The lecturer took a drink of water while the projected Illusion of a woman, a man, a tree and a cheeky snake changed "slides".
"In the metaphysical sense, this is a localised belief. The Axis Mundi is, in reality, is akin to Conduits. Such Conduits form through the natural flow of energies between the Planes, derived by forces in a manner akin to estuaries, governed by nature and as such, bound by the laws of the Prime Material. For example, the Chinese have for thousands of years believed that their Middle Kingdom to be the loci of the Axis, though our history strongly disagrees with theirs. The Central Continent is a nation where trees are not venerated— likely because of the lack of Elves, or some other historical calamity. Rather, what they worship is something else. Magus Song, I believe you're well-acquainted with China since you're a Fudan alumina, what do you suppose replaced the Western tree in the Oriental psyche?"
"Er…" a husky, alluring voice piped up. "Mountains? The Five Peaks?"
"Correct." The lecturer awarded the girl with a happy clap. "Mount Heng, Mount Hua, Mount Emei, Mount Tai and Mount Huang. Each, unsurprisingly, is habited by?"
"Elder Dragons?"
"Correct again. Each is home to Wyrms— though that will be for a future lecture. Today, we explore the presence of Axis Mundi as folklore in Planar Theory. If we look toward regions where Elves have less impact on the cultural history of the world, Humans and Demi-humans seldom perceive of the Axis as a 'Tree'. The Japanese, for instance, believed that Mount Fuji serves as the loci ley-line for their island nation. The Teotihuacan tribe of the Aztecs built mock-mountain ziggurats and blessed them with Mage blood to attract the Quetzalcoatl to roost. The summit of Delphi, where the Oracle resides beneath the Great Olive Tree, as well, serves as a half-way example of such nodes."

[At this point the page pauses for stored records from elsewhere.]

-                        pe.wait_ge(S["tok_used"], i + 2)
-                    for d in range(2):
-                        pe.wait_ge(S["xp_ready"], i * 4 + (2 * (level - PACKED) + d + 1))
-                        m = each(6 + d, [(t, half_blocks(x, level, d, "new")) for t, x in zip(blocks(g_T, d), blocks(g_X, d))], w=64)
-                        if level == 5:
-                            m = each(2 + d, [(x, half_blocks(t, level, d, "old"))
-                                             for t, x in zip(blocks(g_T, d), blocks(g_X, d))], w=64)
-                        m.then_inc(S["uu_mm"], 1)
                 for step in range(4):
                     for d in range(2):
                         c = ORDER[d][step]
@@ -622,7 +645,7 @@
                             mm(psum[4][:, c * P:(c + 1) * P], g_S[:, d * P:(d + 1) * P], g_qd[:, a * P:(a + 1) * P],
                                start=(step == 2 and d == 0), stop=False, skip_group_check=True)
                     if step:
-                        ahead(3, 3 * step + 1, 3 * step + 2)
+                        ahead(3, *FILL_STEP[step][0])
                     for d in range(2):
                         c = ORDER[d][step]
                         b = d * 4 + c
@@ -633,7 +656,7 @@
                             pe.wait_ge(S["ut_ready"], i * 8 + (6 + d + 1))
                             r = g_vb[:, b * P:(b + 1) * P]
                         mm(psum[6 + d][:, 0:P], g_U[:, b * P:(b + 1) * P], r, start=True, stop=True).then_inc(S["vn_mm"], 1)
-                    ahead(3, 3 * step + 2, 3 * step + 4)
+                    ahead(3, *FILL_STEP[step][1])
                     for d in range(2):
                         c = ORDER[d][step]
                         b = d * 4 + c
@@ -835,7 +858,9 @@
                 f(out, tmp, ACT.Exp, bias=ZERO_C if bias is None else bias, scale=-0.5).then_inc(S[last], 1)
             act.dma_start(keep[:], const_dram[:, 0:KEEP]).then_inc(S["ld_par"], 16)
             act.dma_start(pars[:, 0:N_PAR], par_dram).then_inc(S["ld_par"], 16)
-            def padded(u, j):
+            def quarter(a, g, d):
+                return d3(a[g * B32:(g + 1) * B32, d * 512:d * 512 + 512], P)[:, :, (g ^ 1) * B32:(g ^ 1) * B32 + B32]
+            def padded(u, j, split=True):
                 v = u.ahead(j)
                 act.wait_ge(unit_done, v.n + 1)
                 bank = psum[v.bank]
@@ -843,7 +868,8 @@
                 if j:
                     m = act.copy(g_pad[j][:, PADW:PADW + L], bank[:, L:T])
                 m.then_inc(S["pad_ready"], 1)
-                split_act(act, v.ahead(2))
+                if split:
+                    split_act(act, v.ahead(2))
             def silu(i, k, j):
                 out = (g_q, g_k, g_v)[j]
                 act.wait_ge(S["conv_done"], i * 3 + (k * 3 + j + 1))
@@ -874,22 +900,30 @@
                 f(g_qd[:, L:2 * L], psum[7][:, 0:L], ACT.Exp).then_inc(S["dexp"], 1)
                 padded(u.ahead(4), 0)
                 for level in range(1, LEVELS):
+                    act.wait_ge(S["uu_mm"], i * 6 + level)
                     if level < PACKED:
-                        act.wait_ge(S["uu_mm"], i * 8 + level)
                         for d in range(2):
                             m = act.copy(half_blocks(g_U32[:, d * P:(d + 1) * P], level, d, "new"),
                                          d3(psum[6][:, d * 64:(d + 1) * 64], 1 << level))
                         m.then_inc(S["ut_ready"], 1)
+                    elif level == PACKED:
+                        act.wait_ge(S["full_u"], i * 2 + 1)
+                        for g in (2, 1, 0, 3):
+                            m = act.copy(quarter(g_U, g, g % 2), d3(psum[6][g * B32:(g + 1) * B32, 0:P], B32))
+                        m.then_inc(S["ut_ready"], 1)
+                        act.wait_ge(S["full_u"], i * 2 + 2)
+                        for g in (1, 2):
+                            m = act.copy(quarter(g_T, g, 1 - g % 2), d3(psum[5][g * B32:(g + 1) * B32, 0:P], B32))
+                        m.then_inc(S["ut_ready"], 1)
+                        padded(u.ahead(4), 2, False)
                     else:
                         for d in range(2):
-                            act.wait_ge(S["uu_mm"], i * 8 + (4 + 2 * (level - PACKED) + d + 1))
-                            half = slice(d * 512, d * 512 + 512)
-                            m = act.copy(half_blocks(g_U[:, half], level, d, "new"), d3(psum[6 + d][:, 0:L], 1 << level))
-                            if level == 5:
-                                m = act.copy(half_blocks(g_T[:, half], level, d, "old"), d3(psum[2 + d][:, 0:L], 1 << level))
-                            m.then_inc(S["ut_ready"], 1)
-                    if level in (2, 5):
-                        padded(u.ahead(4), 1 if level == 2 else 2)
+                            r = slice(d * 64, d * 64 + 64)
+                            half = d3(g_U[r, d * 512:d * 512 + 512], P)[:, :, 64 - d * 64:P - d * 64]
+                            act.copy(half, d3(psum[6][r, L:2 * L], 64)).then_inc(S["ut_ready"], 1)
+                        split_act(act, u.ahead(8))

"What of Demi-humans?" a voice asked from the crowd.
"In Demi-humans, the mythos of trees-as-Axis proliferate. If we look to the Spirits who dominate the Indian subcontinent through theocratic rule, then one may look to the sacred Bodhi Tree where the Magi Buddha attained Enlightenment. A radical example would be Temple Mount, north of the Fire Sea where the Elemental's sacred Flame Tree has torn open a gash into the Elemental Plane of Fire. Distressingly, the Fire Tree isn't a Pillar supporting 'our' Plane, but rather the Efreets' charred home. Finally, for the Were-folk of the Lower Niger Delta, who I am sure you've read about in the METRO, the Sacred Grove of Osun-Osogbo is yet another domain, albeit with neither mount nor tree but a low-lying rainforest. Concurrently, one should not dismiss human-made objects used for worship. The famous Pyramids, for instance, serve as 'Pillars' of Undeath that provide Necromantic mana to the Undead roaming its vicinity, as well as sustain the slumbering Pharaohs and their sleeping God-Priests."
"Are our Towers… a part of the Axis Mundi?" the Devourer of Shenyang asked from the front row.
"Excellent question." The lecturer's voice took on renewed energy as she fell into a familiar rhythm. "But that lecture is slated for week eight. First, let's continue our unpacking of Ley-lines and the pragmatic purpose of harnessing the Axis for the grand purpose of Human expansion!"